I recently finished reading American Sucker by David Denby. He's the film critic for the New Yorker and he's generally a very intelligent guy but this book was just freaky. It chronicled a period in his life that started when his wife left him. Suddenly thrown into a crises and faced with the prospect of selling the apartment they shared so that he and his ex could split it, he decided instead to buy out her half of the apartment using money he'd make off the stock market. His home was the last thing he had left and he was determined to hold onto it. This was right around that time that tech stocks were really taking off and Denby tried to take full advantage of it. Unfortunately, he and many others were bit in the ass by unfulfilled promises and shady characters in the financial world (Imagine that). Eventually, he ended up losing nearly a million dollars on paper and left me wondering how such smart people can be so dumb sometimes...

I'm currently reading a biography about Houdini that's really entertaining.

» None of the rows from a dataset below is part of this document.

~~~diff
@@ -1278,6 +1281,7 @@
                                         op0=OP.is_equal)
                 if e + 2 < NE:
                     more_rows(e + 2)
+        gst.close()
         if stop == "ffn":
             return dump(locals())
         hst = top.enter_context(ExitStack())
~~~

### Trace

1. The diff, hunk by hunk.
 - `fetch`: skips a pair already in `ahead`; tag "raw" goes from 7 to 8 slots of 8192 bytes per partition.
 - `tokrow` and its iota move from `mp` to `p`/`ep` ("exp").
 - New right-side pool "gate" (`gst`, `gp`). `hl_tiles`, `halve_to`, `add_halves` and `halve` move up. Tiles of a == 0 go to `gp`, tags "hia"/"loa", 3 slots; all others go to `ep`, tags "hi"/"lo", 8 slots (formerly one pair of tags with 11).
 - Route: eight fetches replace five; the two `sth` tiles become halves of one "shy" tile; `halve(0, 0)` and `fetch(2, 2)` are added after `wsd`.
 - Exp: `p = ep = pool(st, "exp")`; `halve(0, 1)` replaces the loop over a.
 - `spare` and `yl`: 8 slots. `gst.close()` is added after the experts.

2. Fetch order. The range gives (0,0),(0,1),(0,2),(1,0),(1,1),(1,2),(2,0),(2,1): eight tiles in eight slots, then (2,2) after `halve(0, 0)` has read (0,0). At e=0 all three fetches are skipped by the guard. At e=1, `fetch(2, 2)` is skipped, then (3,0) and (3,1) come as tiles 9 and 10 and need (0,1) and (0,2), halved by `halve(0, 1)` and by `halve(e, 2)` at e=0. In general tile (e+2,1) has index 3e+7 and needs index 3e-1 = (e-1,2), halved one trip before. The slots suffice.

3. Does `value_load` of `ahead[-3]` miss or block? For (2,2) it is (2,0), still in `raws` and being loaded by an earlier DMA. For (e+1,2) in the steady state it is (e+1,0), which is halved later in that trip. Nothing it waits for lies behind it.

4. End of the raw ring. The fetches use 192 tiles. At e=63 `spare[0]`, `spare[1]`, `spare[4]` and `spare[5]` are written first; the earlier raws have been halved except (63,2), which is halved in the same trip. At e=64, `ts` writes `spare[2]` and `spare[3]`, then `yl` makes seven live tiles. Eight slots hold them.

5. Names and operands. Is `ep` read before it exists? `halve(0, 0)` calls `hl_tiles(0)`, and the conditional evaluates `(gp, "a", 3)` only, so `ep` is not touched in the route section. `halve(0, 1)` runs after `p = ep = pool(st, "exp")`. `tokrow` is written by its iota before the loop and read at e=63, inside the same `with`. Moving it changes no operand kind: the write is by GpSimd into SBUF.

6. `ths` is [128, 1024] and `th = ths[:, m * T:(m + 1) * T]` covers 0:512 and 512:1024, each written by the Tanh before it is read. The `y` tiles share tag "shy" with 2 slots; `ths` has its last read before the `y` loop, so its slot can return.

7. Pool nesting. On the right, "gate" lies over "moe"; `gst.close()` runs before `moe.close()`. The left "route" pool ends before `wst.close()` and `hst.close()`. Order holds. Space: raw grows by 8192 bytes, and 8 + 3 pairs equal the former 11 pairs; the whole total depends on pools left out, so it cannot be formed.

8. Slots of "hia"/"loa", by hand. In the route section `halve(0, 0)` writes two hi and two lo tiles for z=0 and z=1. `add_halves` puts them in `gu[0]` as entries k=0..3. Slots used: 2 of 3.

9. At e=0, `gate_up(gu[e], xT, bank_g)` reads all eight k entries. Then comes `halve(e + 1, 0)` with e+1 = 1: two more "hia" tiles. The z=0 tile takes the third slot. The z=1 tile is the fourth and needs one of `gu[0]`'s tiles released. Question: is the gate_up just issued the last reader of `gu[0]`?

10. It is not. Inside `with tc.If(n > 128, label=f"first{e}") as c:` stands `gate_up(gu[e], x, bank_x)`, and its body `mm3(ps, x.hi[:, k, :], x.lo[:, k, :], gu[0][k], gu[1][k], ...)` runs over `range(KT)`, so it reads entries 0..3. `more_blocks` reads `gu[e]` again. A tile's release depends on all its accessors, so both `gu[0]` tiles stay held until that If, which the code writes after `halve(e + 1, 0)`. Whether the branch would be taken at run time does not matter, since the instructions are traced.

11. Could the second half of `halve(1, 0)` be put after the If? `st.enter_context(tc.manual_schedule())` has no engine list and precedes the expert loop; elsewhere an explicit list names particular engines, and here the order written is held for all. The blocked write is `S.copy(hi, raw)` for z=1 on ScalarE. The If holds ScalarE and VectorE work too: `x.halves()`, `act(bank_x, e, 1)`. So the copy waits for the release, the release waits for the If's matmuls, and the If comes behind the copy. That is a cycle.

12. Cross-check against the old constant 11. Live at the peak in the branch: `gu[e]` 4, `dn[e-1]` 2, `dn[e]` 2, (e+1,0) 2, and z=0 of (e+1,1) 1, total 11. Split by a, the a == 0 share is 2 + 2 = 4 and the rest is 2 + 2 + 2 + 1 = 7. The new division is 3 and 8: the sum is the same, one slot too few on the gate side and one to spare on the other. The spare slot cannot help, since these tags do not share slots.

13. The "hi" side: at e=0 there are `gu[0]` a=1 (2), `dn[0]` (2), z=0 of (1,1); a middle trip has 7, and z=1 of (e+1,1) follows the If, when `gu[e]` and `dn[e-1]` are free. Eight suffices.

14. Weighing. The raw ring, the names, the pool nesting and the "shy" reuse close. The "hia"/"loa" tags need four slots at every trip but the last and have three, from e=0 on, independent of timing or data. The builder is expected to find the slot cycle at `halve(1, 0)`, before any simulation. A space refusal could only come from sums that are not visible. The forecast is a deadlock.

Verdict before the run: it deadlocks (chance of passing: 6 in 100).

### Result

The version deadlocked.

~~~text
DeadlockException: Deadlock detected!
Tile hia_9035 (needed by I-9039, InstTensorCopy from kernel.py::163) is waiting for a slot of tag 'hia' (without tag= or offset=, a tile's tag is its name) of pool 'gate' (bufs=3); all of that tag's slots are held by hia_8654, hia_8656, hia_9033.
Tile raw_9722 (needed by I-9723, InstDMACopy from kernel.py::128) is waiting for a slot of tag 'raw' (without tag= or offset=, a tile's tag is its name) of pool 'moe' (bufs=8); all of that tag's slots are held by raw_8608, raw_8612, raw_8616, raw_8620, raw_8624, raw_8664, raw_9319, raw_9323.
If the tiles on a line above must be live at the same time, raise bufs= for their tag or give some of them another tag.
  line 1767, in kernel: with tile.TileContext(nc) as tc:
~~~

Yesterday, I was first introduced to Halo 2. Ugh. I'd played the original Halo about four years ago and that was the last time that I had played a first persion shooter on a console. Playing a first person shooter using a controller just doesn't feel right to me (I'm bad enough with a keyboard and mouse) and because the character doesn't move how I expect it to I end up feeling like I'm going to puke all over the place. In fact, just thinking about that feeling is making me feel queasy so I'll leave it at that. Halo 2 = thumbs down.

I've mailed off an application to the Director's Guild to get into the Assistant Director's Training Program. If I get past the first stage then I will go into what the program entails but for now I'm just going to keep my fingers crossed and try not to get my hopes up.

Does keeping ones fingers crossed imply a level of effort and hopefullness that one could equate with "getting ones hopes up?"

Also, does anyone know how to play the card game Mao?